Хью ничего не ответил – стоял неподвижно и смотрел на нее.

– Вы вышли ко мне навстречу? – спросила Долли.

Хью утвердительно кивнул и буркнул что-то невнятное – вроде того, что он ее дожидается давно, а она почему-то долго не шла.

– Я так и думала, что кого-нибудь пошлют меня встречать, – продолжала Долли, уже совсем успокоенная.

– Никто меня не посылал, – угрюмо отрезал Хью, я пришел сам от себя.

Грубость этого парня, его неряшливый и дикий вид часто внушали Долли смутное беспокойство даже и тогда, когда вокруг были люди. А встреча с этим непрошенным провожатым в таком уединенном месте и в быстро сгущавшейся темноте еще усилила ее тревогу.

Если бы физиономия Хью выражала сейчас, как обычно, только упрямство и угрюмую свирепость, он казался бы Долли не более антипатичным, чем всегда, и она, пожалуй, даже была бы довольна, что пойдет дальше не одна. Но в его глазах сейчас заметно было что-то вроде дерзкого восхищения, и это сильно пугало девушку. Она боязливо покосилась на него, не зная, как быть, – идти дальше или отступить, а Хью все стоял, похожий на красивого сатира, и в упор смотрел на нее. Так дрошло несколько минут, и никто из них не шевельнулся, не прервал молчания. Наконец Долли, собравшись с духом, стрелой прошмыгнула мимо Хью и побежала вперед.

– Зачем это вы так бежите от меня? – сказал Хью, догнав ее, и пошел рядом, соразмеряя свой шаг с шагом Долли.

– Мне надо вернуться как можно скорее. А вы мне мешаете. Вы идете слишком близко, – сказала Долли.

– Слишком близко? – Хью наклонился к ней, и она ощутила на лбу его дыхание. – Почему слишком? Вы всегда задираете нос, когда разговариваете со мной, мисс гордячка. – Вы ошибаетесь, я не гордячка, – возразила Долли. – Отодвиньтесь, пожалуйста, или ступайте вперед.

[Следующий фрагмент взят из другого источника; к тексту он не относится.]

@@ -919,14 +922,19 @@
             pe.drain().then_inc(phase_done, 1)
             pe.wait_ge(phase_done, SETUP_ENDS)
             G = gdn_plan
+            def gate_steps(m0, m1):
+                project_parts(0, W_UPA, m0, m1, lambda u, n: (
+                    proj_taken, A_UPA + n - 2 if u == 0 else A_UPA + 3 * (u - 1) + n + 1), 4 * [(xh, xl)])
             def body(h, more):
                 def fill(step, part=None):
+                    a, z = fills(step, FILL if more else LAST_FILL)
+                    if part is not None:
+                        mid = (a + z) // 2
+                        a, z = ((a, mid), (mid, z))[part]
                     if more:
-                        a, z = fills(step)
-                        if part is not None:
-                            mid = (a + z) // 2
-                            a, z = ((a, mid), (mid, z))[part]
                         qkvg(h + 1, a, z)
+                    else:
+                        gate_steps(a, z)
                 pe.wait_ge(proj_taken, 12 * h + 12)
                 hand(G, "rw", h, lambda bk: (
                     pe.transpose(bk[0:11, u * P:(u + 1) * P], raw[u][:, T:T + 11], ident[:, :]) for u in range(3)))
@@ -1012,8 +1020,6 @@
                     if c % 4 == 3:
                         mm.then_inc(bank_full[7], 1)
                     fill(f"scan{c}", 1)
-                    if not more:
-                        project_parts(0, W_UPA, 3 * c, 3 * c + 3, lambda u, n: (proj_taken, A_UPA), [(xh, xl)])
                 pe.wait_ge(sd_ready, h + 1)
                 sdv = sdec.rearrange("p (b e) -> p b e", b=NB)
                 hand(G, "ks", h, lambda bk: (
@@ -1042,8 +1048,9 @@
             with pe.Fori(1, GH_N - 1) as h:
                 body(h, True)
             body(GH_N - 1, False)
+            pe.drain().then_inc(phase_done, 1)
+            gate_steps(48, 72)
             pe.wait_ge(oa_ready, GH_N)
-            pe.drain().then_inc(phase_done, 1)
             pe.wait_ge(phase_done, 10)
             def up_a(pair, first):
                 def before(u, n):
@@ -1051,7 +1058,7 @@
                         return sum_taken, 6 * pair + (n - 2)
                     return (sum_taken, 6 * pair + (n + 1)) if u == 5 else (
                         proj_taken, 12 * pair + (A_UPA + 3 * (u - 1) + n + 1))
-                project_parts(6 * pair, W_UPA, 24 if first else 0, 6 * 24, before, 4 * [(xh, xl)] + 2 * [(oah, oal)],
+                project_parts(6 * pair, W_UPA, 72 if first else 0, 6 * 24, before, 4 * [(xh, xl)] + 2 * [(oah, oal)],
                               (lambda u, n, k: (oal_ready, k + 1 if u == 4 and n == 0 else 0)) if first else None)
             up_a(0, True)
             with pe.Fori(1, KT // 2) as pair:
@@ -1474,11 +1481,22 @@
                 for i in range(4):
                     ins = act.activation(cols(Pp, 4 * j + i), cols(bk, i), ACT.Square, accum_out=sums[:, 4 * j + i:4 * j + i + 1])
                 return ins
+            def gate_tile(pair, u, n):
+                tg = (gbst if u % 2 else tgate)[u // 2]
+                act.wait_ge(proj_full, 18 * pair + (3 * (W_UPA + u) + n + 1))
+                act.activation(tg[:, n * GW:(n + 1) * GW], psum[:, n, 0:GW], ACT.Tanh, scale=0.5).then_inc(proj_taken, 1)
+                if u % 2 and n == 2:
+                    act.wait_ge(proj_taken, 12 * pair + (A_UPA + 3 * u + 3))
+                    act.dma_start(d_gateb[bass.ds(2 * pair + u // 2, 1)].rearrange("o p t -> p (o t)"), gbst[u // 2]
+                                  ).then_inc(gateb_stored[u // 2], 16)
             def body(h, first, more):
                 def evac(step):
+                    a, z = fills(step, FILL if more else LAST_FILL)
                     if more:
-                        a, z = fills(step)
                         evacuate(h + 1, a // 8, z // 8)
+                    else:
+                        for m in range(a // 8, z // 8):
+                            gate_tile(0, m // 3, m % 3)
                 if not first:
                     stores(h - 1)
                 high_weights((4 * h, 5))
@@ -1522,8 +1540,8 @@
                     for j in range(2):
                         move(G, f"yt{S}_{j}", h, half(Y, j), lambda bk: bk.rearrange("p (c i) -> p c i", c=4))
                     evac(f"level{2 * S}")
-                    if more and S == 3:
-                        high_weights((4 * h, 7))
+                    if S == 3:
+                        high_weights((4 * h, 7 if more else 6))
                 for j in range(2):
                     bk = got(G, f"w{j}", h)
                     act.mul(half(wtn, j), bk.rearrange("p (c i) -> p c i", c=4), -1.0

– Нет, мисс, – Хью, изловчившись, взял Долли под руку. – Я пойду рядом с вами.

Она вырвалась и, сжав маленькую ручку в кулак, изо всей силы ударила его. В ответ Хью разразился громким хохотом и, обхватив ее одной рукой, сжал в своих могучих объятиях с такой же легкостью, как мальчик сжимает в кулаке птичку.

– Ха-ха-ха! Здорово, мисс! Ну-ка, ударьте еще раз! Можете бить меня по щекам, и вцепиться в волосы, и вырвать с корнем мою бороду, я все стерплю ради ваших прекрасных глазок. Бейте, мисс! Ха-ха-ха! Мне это приятно.

– Пустите! – крикнула Долли, обеими руками пытаясь оттолкнуть его. – Сию минуту пустите!

– Вам следовало бы быть ко мне добрее, милашка, сказал Хью. – Право, следовало бы! Скажите на милость, чем это вы так гордитесь? Впрочем, я на вас не в обиде. Мне нравится, что вы такая гордячка. Ха-ха-ха! Красы своей вы все равно не спрячете, ею может любоваться даже такой бедняк, как я. И это хорошо.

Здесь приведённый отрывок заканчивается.